### Exercise:
Give the lines below again exactly, starting with the line that holds "T.ident[:, :]).then_inc(half_set, 1)" and going on through the line that holds "at[0] += cols".

### Supplied material:
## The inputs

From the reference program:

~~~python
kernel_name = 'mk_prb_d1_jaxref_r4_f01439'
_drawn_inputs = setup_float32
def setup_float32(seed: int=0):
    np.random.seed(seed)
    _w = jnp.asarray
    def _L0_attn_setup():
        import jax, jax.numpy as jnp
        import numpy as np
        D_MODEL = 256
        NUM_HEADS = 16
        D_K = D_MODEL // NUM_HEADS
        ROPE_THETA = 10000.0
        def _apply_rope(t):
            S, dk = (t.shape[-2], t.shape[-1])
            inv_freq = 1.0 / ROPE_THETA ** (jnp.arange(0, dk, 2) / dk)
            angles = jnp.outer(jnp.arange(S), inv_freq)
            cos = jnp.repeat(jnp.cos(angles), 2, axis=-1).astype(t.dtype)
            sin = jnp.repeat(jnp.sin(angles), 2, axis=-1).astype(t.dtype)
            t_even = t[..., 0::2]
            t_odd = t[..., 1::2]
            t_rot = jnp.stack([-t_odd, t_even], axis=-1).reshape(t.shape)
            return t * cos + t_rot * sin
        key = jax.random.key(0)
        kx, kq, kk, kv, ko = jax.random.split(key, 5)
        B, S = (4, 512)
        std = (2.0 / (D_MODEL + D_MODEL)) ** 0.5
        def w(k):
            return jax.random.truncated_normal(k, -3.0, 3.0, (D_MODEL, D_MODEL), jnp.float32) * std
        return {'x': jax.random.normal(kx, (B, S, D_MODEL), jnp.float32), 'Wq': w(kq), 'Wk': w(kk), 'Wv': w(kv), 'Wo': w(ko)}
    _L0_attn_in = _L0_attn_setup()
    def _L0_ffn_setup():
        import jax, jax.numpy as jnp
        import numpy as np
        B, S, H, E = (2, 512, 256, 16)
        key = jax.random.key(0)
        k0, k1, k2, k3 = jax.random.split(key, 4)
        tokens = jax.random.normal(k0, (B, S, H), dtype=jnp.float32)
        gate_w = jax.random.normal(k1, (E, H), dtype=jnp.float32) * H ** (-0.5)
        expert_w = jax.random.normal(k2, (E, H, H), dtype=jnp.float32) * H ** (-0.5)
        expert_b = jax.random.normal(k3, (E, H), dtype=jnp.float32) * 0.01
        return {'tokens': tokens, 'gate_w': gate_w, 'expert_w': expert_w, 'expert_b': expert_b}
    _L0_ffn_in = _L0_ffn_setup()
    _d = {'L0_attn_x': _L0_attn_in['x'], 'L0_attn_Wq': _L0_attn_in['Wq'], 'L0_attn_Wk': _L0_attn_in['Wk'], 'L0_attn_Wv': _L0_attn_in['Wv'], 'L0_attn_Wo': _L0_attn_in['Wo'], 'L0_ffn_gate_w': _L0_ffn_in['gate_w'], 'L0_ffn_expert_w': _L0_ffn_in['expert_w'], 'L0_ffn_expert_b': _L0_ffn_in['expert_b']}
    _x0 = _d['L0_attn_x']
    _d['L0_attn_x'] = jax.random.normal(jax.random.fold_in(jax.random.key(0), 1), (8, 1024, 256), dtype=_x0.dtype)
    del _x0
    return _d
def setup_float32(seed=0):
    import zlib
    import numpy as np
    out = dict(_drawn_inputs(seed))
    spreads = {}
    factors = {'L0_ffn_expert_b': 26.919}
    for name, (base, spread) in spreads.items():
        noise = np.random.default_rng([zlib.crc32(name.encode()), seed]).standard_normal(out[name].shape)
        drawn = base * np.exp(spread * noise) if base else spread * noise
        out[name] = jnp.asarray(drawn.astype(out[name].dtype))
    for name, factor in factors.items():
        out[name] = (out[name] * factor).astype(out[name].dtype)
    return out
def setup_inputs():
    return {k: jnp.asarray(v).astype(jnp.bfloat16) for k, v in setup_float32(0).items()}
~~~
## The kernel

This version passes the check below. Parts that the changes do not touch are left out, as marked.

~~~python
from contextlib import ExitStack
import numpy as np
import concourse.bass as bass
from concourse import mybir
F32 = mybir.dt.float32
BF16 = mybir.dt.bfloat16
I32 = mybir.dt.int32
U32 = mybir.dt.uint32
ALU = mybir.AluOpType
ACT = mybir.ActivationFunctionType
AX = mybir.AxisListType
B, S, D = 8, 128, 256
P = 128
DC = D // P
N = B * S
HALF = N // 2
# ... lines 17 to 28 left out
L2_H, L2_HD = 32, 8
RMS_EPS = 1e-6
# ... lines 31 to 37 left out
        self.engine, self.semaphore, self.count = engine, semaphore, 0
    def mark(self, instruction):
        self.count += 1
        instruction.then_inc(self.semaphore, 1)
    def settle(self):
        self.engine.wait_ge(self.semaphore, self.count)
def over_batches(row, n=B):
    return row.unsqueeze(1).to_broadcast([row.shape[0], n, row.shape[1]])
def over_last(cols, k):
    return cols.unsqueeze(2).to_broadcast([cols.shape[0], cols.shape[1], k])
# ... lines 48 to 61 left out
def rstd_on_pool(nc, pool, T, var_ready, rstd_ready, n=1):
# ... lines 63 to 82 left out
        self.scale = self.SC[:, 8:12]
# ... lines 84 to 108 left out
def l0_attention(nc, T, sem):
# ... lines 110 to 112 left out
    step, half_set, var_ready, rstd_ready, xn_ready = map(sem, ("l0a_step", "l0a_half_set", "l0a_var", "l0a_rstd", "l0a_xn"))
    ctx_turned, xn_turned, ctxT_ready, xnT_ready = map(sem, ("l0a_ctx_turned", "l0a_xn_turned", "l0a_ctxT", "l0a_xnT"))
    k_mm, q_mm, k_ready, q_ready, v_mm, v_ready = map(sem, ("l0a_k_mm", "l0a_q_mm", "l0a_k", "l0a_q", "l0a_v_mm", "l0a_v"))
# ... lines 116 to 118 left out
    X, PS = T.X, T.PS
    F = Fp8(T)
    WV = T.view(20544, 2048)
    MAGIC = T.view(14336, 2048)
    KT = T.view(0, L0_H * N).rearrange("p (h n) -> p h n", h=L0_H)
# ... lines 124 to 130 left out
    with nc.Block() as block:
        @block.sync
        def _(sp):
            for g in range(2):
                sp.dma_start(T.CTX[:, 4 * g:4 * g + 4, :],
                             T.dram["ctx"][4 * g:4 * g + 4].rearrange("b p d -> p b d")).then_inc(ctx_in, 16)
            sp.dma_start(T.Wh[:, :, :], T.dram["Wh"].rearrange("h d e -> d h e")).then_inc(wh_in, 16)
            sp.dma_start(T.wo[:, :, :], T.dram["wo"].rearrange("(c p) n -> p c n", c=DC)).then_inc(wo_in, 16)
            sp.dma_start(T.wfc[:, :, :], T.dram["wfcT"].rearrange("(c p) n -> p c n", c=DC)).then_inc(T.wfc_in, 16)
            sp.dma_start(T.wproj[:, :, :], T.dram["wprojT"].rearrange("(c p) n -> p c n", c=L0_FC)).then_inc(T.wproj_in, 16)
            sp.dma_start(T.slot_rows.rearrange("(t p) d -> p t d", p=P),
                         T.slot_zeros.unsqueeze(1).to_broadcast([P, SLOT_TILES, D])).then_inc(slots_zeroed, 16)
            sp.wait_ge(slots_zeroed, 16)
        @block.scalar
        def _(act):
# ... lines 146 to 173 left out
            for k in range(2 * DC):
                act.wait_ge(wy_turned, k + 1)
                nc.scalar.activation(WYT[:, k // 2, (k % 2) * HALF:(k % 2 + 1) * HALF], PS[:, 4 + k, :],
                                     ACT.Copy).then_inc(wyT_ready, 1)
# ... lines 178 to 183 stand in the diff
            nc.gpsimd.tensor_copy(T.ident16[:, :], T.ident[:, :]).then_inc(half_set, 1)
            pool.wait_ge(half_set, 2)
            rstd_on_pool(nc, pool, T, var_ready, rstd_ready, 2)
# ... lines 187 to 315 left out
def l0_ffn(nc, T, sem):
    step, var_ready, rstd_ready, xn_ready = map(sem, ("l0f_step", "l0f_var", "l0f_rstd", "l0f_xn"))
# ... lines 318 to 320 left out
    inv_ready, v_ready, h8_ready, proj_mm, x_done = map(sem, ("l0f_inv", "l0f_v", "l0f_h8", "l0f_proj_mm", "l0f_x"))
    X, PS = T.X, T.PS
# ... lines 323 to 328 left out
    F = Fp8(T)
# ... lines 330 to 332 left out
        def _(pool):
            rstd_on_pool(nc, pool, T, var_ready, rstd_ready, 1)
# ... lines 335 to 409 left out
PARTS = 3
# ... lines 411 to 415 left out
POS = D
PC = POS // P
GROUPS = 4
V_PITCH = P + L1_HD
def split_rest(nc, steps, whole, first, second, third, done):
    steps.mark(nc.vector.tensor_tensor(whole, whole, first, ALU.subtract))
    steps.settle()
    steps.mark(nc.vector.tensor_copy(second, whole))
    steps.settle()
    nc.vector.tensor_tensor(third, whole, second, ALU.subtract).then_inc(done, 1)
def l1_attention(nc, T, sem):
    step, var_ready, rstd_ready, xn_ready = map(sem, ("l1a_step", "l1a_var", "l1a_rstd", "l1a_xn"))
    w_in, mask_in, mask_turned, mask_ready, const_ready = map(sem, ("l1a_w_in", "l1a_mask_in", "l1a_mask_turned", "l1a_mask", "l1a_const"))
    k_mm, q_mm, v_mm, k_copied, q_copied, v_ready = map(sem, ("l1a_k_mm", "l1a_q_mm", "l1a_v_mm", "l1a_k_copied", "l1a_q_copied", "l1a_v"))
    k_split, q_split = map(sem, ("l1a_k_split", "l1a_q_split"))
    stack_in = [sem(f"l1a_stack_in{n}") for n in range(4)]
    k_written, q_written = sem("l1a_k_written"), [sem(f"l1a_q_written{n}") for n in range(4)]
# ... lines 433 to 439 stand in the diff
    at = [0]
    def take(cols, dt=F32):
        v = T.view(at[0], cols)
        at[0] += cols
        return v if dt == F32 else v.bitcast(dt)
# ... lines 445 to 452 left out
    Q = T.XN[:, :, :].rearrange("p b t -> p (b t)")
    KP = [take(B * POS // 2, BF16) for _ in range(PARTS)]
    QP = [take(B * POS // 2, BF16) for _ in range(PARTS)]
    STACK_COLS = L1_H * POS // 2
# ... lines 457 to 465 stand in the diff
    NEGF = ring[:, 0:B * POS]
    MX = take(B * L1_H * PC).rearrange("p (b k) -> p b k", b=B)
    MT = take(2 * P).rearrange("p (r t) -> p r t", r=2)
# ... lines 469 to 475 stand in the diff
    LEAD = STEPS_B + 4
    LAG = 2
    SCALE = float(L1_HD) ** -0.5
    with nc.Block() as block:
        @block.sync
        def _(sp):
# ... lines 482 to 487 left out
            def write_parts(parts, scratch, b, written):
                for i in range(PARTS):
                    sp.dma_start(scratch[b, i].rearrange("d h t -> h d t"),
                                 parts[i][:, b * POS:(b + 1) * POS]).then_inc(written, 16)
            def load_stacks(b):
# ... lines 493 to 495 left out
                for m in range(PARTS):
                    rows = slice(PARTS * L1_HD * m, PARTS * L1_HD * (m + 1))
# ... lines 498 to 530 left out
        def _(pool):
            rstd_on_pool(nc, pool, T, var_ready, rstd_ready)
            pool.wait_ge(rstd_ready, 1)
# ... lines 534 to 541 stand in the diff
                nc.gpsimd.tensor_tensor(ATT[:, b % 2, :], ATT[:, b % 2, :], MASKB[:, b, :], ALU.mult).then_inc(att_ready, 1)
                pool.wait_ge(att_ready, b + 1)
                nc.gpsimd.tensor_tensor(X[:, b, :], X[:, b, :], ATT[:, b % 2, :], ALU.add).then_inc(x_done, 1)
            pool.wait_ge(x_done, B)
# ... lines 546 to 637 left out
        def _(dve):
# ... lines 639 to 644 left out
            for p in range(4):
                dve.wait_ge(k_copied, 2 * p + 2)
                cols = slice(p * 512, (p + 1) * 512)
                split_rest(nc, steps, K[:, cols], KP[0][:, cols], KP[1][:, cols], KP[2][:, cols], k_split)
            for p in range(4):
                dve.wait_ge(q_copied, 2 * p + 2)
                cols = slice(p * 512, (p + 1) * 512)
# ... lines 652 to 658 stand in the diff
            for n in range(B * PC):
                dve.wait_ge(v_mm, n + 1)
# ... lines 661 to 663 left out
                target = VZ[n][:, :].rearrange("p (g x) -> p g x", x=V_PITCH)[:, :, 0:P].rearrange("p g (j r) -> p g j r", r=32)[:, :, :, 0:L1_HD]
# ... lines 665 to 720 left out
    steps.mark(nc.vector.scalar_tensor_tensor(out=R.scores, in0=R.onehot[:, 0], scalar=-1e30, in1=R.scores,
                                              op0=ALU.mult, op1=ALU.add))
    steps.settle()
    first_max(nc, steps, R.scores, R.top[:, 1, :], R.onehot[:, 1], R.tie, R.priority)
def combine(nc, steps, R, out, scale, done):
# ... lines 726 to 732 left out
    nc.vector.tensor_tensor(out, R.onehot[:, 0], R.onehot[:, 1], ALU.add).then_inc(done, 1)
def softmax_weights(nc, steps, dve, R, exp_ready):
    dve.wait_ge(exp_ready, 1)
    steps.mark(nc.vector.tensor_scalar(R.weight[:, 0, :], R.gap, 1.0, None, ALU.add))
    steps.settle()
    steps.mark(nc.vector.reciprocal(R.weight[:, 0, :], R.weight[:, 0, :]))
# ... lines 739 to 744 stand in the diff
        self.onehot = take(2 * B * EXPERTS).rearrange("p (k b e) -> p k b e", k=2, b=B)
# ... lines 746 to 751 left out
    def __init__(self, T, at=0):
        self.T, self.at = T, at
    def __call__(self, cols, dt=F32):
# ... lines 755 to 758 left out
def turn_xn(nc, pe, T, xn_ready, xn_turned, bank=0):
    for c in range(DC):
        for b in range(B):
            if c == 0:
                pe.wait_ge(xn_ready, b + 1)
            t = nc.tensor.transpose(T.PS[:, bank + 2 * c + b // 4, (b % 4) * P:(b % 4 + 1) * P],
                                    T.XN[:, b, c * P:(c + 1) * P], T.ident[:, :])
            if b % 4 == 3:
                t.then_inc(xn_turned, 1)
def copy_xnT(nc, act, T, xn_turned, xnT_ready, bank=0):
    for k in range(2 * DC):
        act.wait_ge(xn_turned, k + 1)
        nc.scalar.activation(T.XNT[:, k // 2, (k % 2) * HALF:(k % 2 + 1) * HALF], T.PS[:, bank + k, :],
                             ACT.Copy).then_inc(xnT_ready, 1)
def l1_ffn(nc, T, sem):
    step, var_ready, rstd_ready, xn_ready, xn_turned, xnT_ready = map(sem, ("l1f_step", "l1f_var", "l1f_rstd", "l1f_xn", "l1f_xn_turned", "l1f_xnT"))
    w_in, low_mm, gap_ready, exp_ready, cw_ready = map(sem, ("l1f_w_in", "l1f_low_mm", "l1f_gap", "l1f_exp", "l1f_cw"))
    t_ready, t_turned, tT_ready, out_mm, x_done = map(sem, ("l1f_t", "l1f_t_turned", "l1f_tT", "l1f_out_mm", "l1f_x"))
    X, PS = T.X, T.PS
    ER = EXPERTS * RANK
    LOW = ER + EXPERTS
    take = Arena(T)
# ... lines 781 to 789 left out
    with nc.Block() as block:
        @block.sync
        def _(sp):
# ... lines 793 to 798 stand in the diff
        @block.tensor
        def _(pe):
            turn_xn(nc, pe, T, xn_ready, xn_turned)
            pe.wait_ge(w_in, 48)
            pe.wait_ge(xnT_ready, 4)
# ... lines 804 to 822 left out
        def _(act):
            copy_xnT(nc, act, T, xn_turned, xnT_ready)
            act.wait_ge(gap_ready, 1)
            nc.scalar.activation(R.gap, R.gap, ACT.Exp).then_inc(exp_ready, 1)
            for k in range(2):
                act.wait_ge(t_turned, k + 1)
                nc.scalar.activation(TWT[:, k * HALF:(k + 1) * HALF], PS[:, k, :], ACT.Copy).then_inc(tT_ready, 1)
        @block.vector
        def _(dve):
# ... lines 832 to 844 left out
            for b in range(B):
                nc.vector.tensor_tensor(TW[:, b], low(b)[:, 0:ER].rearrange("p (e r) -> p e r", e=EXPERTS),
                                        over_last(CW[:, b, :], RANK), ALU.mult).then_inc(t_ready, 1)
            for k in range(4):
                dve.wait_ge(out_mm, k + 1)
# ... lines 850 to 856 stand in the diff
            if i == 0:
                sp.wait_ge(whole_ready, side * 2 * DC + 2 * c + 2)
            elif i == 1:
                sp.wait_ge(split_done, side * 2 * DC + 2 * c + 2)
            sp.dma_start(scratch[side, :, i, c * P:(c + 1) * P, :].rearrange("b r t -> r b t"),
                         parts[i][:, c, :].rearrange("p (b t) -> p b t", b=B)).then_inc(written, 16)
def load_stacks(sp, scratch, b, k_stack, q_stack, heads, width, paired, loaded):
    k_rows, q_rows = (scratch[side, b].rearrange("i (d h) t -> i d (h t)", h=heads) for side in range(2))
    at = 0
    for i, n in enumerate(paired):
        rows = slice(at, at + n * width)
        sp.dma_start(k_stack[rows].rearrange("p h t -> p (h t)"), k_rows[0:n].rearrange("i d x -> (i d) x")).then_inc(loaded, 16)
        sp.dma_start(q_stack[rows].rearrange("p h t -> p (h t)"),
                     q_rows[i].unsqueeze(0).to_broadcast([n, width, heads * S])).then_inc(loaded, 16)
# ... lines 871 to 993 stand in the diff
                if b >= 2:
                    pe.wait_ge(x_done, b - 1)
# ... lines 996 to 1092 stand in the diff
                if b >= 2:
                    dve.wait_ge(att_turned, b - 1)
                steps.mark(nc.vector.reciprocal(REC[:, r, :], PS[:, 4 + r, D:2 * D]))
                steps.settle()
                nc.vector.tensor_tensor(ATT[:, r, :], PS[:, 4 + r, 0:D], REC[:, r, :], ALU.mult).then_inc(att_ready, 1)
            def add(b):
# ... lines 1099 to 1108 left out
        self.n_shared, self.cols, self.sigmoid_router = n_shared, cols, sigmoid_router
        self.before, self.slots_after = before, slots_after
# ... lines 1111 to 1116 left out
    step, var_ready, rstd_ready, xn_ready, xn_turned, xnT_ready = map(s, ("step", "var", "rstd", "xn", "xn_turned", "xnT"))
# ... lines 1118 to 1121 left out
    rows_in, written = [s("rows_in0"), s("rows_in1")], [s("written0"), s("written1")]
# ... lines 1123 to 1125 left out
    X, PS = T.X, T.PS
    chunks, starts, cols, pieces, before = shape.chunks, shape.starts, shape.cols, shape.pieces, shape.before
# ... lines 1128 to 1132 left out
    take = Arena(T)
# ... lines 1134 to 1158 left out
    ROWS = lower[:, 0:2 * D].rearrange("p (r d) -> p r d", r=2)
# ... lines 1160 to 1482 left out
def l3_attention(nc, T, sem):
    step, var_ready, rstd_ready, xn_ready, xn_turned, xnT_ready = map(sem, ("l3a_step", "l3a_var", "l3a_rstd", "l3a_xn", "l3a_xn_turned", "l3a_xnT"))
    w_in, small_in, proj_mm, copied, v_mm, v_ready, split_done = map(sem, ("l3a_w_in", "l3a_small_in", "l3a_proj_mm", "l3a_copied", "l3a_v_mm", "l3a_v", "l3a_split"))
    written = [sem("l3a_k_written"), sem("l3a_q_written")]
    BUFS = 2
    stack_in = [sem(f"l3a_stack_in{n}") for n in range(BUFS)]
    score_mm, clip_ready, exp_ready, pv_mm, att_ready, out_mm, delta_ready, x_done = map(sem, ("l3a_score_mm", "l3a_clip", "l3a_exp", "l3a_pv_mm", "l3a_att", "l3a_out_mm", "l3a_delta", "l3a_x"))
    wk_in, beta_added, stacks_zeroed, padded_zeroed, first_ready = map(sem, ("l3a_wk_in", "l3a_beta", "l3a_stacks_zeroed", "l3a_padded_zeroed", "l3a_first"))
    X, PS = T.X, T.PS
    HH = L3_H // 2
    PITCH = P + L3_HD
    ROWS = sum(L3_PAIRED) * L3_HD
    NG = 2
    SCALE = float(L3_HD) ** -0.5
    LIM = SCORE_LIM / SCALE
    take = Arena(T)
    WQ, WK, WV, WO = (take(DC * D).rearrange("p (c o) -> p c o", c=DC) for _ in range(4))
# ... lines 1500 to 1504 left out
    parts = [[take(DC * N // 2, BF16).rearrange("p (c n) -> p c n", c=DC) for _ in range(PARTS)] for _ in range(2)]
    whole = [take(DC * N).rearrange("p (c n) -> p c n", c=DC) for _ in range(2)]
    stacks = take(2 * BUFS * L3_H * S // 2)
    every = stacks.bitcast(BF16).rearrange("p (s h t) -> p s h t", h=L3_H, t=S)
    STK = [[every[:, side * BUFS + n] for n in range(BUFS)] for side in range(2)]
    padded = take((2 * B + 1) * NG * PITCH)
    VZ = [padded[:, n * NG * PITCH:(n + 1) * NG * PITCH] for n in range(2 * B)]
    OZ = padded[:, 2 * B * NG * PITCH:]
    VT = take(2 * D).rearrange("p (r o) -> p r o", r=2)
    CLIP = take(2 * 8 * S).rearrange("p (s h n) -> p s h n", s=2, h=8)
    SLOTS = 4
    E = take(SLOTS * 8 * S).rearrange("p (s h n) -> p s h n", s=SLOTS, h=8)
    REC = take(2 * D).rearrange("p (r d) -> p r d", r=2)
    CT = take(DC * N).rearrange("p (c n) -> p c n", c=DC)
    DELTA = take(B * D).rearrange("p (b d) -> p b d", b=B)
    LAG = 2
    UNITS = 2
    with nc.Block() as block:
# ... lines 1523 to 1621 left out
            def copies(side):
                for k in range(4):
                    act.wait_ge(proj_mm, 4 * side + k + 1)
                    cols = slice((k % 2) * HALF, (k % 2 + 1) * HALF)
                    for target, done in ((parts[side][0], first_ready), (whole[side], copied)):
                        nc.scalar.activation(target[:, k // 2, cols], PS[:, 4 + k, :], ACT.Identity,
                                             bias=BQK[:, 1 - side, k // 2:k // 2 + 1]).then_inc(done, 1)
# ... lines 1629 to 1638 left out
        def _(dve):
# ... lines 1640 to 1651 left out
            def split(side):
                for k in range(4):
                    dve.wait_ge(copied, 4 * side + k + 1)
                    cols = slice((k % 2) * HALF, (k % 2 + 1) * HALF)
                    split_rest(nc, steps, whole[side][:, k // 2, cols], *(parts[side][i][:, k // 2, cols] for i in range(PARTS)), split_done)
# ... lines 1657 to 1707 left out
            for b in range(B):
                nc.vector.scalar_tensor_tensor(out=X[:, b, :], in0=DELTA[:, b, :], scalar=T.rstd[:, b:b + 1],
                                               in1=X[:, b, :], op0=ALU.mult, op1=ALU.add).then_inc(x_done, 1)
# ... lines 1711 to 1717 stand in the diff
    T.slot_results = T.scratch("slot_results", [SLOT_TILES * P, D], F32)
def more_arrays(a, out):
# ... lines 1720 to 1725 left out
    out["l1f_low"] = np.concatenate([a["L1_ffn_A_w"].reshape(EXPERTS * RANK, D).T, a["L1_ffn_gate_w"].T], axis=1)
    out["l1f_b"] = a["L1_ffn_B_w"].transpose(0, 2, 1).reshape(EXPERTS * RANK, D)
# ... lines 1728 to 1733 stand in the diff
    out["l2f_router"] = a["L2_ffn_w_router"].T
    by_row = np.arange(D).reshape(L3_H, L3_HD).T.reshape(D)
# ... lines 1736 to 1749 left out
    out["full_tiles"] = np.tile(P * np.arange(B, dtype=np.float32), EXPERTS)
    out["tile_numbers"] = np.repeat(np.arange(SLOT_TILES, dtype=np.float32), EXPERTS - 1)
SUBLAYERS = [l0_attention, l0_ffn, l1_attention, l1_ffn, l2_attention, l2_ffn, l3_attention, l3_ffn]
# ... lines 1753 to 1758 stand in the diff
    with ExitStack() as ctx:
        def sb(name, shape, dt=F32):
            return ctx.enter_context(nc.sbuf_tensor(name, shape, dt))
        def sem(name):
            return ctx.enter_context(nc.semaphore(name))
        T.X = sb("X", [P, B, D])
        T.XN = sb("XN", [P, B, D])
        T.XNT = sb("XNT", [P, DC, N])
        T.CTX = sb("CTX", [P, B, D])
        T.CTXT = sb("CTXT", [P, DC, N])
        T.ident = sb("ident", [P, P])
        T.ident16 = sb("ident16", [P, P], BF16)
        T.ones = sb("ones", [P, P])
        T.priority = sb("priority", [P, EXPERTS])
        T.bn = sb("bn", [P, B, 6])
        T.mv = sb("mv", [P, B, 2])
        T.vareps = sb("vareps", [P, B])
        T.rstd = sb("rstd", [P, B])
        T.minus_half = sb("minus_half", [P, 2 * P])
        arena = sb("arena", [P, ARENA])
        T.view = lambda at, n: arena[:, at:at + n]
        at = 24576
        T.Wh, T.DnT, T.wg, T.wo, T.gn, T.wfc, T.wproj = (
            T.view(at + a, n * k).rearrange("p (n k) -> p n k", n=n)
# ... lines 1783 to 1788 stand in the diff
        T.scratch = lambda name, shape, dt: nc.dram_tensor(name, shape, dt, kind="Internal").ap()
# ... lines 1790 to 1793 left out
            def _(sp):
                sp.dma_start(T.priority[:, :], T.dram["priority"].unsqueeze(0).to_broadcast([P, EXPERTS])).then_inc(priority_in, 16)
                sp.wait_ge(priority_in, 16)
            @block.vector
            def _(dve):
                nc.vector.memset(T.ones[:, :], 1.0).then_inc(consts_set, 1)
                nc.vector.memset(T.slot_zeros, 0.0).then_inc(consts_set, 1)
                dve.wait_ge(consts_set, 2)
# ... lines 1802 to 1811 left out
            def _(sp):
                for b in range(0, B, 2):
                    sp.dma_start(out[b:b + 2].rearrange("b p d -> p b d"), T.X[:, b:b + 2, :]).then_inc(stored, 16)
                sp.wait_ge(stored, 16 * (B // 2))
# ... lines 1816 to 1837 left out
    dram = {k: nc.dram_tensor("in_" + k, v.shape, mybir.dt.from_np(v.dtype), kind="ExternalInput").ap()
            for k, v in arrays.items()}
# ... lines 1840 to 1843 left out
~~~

### Your response:
            nc.gpsimd.tensor_copy(T.ident16[:, :], T.ident[:, :]).then_inc(half_set, 1)
            pool.wait_ge(half_set, 2)
            rstd_on_pool(nc, pool, T, var_ready, rstd_ready, 2)
# ... lines 187 to 315 left out
def l0_ffn(nc, T, sem):
    step, var_ready, rstd_ready, xn_ready = map(sem, ("l0f_step", "l0f_var", "l0f_rstd", "l0f_xn"))
# ... lines 318 to 320 left out
    inv_ready, v_ready, h8_ready, proj_mm, x_done = map(sem, ("l0f_inv", "l0f_v", "l0f_h8", "l0f_proj_mm", "l0f_x"))
    X, PS = T.X, T.PS
# ... lines 323 to 328 left out
    F = Fp8(T)
# ... lines 330 to 332 left out
        def _(pool):
            rstd_on_pool(nc, pool, T, var_ready, rstd_ready, 1)
# ... lines 335 to 409 left out
PARTS = 3
# ... lines 411 to 415 left out
POS = D
PC = POS // P
GROUPS = 4
V_PITCH = P + L1_HD
def split_rest(nc, steps, whole, first, second, third, done):
    steps.mark(nc.vector.tensor_tensor(whole, whole, first, ALU.subtract))
    steps.settle()
    steps.mark(nc.vector.tensor_copy(second, whole))
    steps.settle()
    nc.vector.tensor_tensor(third, whole, second, ALU.subtract).then_inc(done, 1)
def l1_attention(nc, T, sem):
    step, var_ready, rstd_ready, xn_ready = map(sem, ("l1a_step", "l1a_var", "l1a_rstd", "l1a_xn"))
    w_in, mask_in, mask_turned, mask_ready, const_ready = map(sem, ("l1a_w_in", "l1a_mask_in", "l1a_mask_turned", "l1a_mask", "l1a_const"))
    k_mm, q_mm, v_mm, k_copied, q_copied, v_ready = map(sem, ("l1a_k_mm", "l1a_q_mm", "l1a_v_mm", "l1a_k_copied", "l1a_q_copied", "l1a_v"))
    k_split, q_split = map(sem, ("l1a_k_split", "l1a_q_split"))
    stack_in = [sem(f"l1a_stack_in{n}") for n in range(4)]
    k_written, q_written = sem("l1a_k_written"), [sem(f"l1a_q_written{n}") for n in range(4)]
# ... lines 433 to 439 stand in the diff
    at = [0]
    def take(cols, dt=F32):
        v = T.view(at[0], cols)
        at[0] += cols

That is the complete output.